EXTRACTED ENTRIES:
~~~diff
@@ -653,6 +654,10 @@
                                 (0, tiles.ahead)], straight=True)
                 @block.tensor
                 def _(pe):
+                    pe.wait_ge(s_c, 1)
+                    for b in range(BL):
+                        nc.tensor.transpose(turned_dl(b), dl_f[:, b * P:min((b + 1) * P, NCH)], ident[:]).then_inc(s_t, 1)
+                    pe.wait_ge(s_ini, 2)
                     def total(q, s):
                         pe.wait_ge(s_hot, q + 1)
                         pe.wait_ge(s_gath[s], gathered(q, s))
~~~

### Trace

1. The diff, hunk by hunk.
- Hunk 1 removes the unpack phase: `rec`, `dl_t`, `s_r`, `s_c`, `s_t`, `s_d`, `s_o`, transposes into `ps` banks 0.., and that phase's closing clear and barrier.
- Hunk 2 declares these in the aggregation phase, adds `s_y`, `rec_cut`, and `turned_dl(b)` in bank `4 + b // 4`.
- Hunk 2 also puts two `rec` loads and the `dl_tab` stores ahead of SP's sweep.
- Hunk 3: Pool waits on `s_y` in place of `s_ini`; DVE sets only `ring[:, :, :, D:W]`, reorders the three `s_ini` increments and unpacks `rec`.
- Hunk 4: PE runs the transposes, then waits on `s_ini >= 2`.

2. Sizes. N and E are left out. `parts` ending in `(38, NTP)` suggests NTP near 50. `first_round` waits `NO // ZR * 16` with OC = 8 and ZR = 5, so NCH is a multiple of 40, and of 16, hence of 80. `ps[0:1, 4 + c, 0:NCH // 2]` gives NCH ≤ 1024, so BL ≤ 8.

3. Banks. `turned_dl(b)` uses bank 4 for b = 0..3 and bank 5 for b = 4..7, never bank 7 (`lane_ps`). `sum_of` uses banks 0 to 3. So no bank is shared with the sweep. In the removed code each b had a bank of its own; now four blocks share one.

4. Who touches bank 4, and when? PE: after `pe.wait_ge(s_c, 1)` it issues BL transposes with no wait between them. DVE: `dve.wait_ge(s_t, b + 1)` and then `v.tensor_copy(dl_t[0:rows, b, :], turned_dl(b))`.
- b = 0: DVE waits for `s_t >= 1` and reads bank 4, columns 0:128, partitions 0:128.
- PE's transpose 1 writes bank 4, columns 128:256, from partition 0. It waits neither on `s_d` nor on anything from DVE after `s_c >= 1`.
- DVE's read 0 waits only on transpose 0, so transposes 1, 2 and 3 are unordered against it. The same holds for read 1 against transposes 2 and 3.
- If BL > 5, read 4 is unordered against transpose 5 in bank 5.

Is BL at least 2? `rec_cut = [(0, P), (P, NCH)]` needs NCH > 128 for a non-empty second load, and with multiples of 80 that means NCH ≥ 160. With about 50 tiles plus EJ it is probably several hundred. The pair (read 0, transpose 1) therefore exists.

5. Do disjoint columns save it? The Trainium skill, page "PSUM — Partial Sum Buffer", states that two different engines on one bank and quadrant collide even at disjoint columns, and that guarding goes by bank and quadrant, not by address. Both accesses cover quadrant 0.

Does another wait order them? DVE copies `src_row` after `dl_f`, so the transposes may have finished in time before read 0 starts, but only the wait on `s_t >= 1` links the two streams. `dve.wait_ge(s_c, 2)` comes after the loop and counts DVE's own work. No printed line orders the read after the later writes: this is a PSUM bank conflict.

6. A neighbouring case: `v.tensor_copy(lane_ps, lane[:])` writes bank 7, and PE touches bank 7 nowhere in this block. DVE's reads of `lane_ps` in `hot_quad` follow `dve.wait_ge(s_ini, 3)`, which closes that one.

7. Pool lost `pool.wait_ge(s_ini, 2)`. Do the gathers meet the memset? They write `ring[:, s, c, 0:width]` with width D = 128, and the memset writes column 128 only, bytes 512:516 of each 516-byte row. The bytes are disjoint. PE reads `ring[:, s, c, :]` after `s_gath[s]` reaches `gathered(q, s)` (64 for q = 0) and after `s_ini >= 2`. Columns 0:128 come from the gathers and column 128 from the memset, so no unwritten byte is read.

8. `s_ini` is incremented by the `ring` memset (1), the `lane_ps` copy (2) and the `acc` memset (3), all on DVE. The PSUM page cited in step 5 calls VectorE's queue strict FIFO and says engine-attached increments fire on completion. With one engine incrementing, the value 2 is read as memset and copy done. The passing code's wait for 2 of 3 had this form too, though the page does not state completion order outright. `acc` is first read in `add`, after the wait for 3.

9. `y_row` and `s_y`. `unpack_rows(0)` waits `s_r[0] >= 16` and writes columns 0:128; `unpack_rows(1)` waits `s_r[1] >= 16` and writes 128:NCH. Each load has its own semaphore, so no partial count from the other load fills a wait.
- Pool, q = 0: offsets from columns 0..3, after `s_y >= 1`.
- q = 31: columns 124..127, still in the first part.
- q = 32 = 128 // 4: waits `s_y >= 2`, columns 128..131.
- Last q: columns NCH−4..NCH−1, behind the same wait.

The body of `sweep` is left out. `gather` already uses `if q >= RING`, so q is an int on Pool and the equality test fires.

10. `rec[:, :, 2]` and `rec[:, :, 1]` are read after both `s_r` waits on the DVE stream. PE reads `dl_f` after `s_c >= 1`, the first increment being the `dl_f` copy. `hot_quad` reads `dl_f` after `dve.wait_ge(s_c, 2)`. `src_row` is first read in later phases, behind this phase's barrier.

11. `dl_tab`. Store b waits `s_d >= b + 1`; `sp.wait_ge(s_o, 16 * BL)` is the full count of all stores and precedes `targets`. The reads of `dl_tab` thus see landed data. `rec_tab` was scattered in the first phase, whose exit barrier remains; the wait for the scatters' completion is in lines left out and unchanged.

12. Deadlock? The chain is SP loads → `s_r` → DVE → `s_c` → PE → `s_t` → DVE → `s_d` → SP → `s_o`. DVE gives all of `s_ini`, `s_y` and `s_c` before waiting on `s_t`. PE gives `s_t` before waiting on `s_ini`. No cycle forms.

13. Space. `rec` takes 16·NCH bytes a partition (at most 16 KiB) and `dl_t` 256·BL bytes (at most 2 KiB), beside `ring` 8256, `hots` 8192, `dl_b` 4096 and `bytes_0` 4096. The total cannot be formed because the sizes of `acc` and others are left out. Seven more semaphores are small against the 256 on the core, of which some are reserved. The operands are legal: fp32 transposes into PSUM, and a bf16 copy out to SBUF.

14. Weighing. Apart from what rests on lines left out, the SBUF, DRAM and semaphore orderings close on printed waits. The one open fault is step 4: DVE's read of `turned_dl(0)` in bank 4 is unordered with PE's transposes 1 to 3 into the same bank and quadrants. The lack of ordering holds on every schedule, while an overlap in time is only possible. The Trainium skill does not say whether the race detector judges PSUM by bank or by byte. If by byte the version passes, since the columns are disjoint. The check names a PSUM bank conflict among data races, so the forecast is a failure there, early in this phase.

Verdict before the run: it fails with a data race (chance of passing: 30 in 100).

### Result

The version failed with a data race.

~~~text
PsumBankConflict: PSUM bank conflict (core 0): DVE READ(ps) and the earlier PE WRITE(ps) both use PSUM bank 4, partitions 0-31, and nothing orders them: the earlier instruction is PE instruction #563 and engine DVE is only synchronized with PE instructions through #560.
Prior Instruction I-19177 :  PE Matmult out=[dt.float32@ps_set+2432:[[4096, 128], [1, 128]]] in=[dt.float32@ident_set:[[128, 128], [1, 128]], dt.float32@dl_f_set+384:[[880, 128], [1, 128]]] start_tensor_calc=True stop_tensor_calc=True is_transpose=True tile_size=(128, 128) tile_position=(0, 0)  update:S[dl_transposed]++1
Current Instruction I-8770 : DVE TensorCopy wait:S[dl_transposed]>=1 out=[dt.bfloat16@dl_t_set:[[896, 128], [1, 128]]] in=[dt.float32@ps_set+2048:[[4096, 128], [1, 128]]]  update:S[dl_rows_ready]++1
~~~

TASK DIRECTIONS:
Copy out all of the records above with nothing altered.

EXERCISE SOLUTION:
~~~diff
@@ -653,6 +654,10 @@
                                 (0, tiles.ahead)], straight=True)
                 @block.tensor
                 def _(pe):
+                    pe.wait_ge(s_c, 1)
+                    for b in range(BL):
+                        nc.tensor.transpose(turned_dl(b), dl_f[:, b * P:min((b + 1) * P, NCH)], ident[:]).then_inc(s_t, 1)
+                    pe.wait_ge(s_ini, 2)
                     def total(q, s):
                         pe.wait_ge(s_hot, q + 1)
                         pe.wait_ge(s_gath[s], gathered(q, s))
~~~

### Trace

1. The diff, hunk by hunk.
- Hunk 1 removes the unpack phase: `rec`, `dl_t`, `s_r`, `s_c`, `s_t`, `s_d`, `s_o`, transposes into `ps` banks 0.., and that phase's closing clear and barrier.
- Hunk 2 declares these in the aggregation phase, adds `s_y`, `rec_cut`, and `turned_dl(b)` in bank `4 + b // 4`.
- Hunk 2 also puts two `rec` loads and the `dl_tab` stores ahead of SP's sweep.
- Hunk 3: Pool waits on `s_y` in place of `s_ini`; DVE sets only `ring[:, :, :, D:W]`, reorders the three `s_ini` increments and unpacks `rec`.
- Hunk 4: PE runs the transposes, then waits on `s_ini >= 2`.

2. Sizes. N and E are left out. `parts` ending in `(38, NTP)` suggests NTP near 50. `first_round` waits `NO // ZR * 16` with OC = 8 and ZR = 5, so NCH is a multiple of 40, and of 16, hence of 80. `ps[0:1, 4 + c, 0:NCH // 2]` gives NCH ≤ 1024, so BL ≤ 8.

3. Banks. `turned_dl(b)` uses bank 4 for b = 0..3 and bank 5 for b = 4..7, never bank 7 (`lane_ps`). `sum_of` uses banks 0 to 3. So no bank is shared with the sweep. In the removed code each b had a bank of its own; now four blocks share one.

4. Who touches bank 4, and when? PE: after `pe.wait_ge(s_c, 1)` it issues BL transposes with no wait between them. DVE: `dve.wait_ge(s_t, b + 1)` and then `v.tensor_copy(dl_t[0:rows, b, :], turned_dl(b))`.
- b = 0: DVE waits for `s_t >= 1` and reads bank 4, columns 0:128, partitions 0:128.
- PE's transpose 1 writes bank 4, columns 128:256, from partition 0. It waits neither on `s_d` nor on anything from DVE after `s_c >= 1`.
- DVE's read 0 waits only on transpose 0, so transposes 1, 2 and 3 are unordered against it. The same holds for read 1 against transposes 2 and 3.
- If BL > 5, read 4 is unordered against transpose 5 in bank 5.

Is BL at least 2? `rec_cut = [(0, P), (P, NCH)]` needs NCH > 128 for a non-empty second load, and with multiples of 80 that means NCH ≥ 160. With about 50 tiles plus EJ it is probably several hundred. The pair (read 0, transpose 1) therefore exists.

5. Do disjoint columns save it? The Trainium skill, page "PSUM — Partial Sum Buffer", states that two different engines on one bank and quadrant collide even at disjoint columns, and that guarding goes by bank and quadrant, not by address. Both accesses cover quadrant 0.

Does another wait order them? DVE copies `src_row` after `dl_f`, so the transposes may have finished in time before read 0 starts, but only the wait on `s_t >= 1` links the two streams. `dve.wait_ge(s_c, 2)` comes after the loop and counts DVE's own work. No printed line orders the read after the later writes: this is a PSUM bank conflict.

6. A neighbouring case: `v.tensor_copy(lane_ps, lane[:])` writes bank 7, and PE touches bank 7 nowhere in this block. DVE's reads of `lane_ps` in `hot_quad` follow `dve.wait_ge(s_ini, 3)`, which closes that one.

7. Pool lost `pool.wait_ge(s_ini, 2)`. Do the gathers meet the memset? They write `ring[:, s, c, 0:width]` with width D = 128, and the memset writes column 128 only, bytes 512:516 of each 516-byte row. The bytes are disjoint. PE reads `ring[:, s, c, :]` after `s_gath[s]` reaches `gathered(q, s)` (64 for q = 0) and after `s_ini >= 2`. Columns 0:128 come from the gathers and column 128 from the memset, so no unwritten byte is read.

8. `s_ini` is incremented by the `ring` memset (1), the `lane_ps` copy (2) and the `acc` memset (3), all on DVE. The PSUM page cited in step 5 calls VectorE's queue strict FIFO and says engine-attached increments fire on completion. With one engine incrementing, the value 2 is read as memset and copy done. The passing code's wait for 2 of 3 had this form too, though the page does not state completion order outright. `acc` is first read in `add`, after the wait for 3.

9. `y_row` and `s_y`. `unpack_rows(0)` waits `s_r[0] >= 16` and writes columns 0:128; `unpack_rows(1)` waits `s_r[1] >= 16` and writes 128:NCH. Each load has its own semaphore, so no partial count from the other load fills a wait.
- Pool, q = 0: offsets from columns 0..3, after `s_y >= 1`.
- q = 31: columns 124..127, still in the first part.
- q = 32 = 128 // 4: waits `s_y >= 2`, columns 128..131.
- Last q: columns NCH−4..NCH−1, behind the same wait.

The body of `sweep` is left out. `gather` already uses `if q >= RING`, so q is an int on Pool and the equality test fires.

10. `rec[:, :, 2]` and `rec[:, :, 1]` are read after both `s_r` waits on the DVE stream. PE reads `dl_f` after `s_c >= 1`, the first increment being the `dl_f` copy. `hot_quad` reads `dl_f` after `dve.wait_ge(s_c, 2)`. `src_row` is first read in later phases, behind this phase's barrier.

11. `dl_tab`. Store b waits `s_d >= b + 1`; `sp.wait_ge(s_o, 16 * BL)` is the full count of all stores and precedes `targets`. The reads of `dl_tab` thus see landed data. `rec_tab` was scattered in the first phase, whose exit barrier remains; the wait for the scatters' completion is in lines left out and unchanged.

12. Deadlock? The chain is SP loads → `s_r` → DVE → `s_c` → PE → `s_t` → DVE → `s_d` → SP → `s_o`. DVE gives all of `s_ini`, `s_y` and `s_c` before waiting on `s_t`. PE gives `s_t` before waiting on `s_ini`. No cycle forms.

13. Space. `rec` takes 16·NCH bytes a partition (at most 16 KiB) and `dl_t` 256·BL bytes (at most 2 KiB), beside `ring` 8256, `hots` 8192, `dl_b` 4096 and `bytes_0` 4096. The total cannot be formed because the sizes of `acc` and others are left out. Seven more semaphores are small against the 256 on the core, of which some are reserved. The operands are legal: fp32 transposes into PSUM, and a bf16 copy out to SBUF.

14. Weighing. Apart from what rests on lines left out, the SBUF, DRAM and semaphore orderings close on printed waits. The one open fault is step 4: DVE's read of `turned_dl(0)` in bank 4 is unordered with PE's transposes 1 to 3 into the same bank and quadrants. The lack of ordering holds on every schedule, while an overlap in time is only possible. The Trainium skill does not say whether the race detector judges PSUM by bank or by byte. If by byte the version passes, since the columns are disjoint. The check names a PSUM bank conflict among data races, so the forecast is a failure there, early in this phase.

Verdict before the run: it fails with a data race (chance of passing: 30 in 100).

### Result

The version failed with a data race.

~~~text
PsumBankConflict: PSUM bank conflict (core 0): DVE READ(ps) and the earlier PE WRITE(ps) both use PSUM bank 4, partitions 0-31, and nothing orders them: the earlier instruction is PE instruction #563 and engine DVE is only synchronized with PE instructions through #560.
Prior Instruction I-19177 :  PE Matmult out=[dt.float32@ps_set+2432:[[4096, 128], [1, 128]]] in=[dt.float32@ident_set:[[128, 128], [1, 128]], dt.float32@dl_f_set+384:[[880, 128], [1, 128]]] start_tensor_calc=True stop_tensor_calc=True is_transpose=True tile_size=(128, 128) tile_position=(0, 0)  update:S[dl_transposed]++1
Current Instruction I-8770 : DVE TensorCopy wait:S[dl_transposed]>=1 out=[dt.bfloat16@dl_t_set:[[896, 128], [1, 128]]] in=[dt.float32@ps_set+2048:[[4096, 128], [1, 128]]]  update:S[dl_rows_ready]++1
~~~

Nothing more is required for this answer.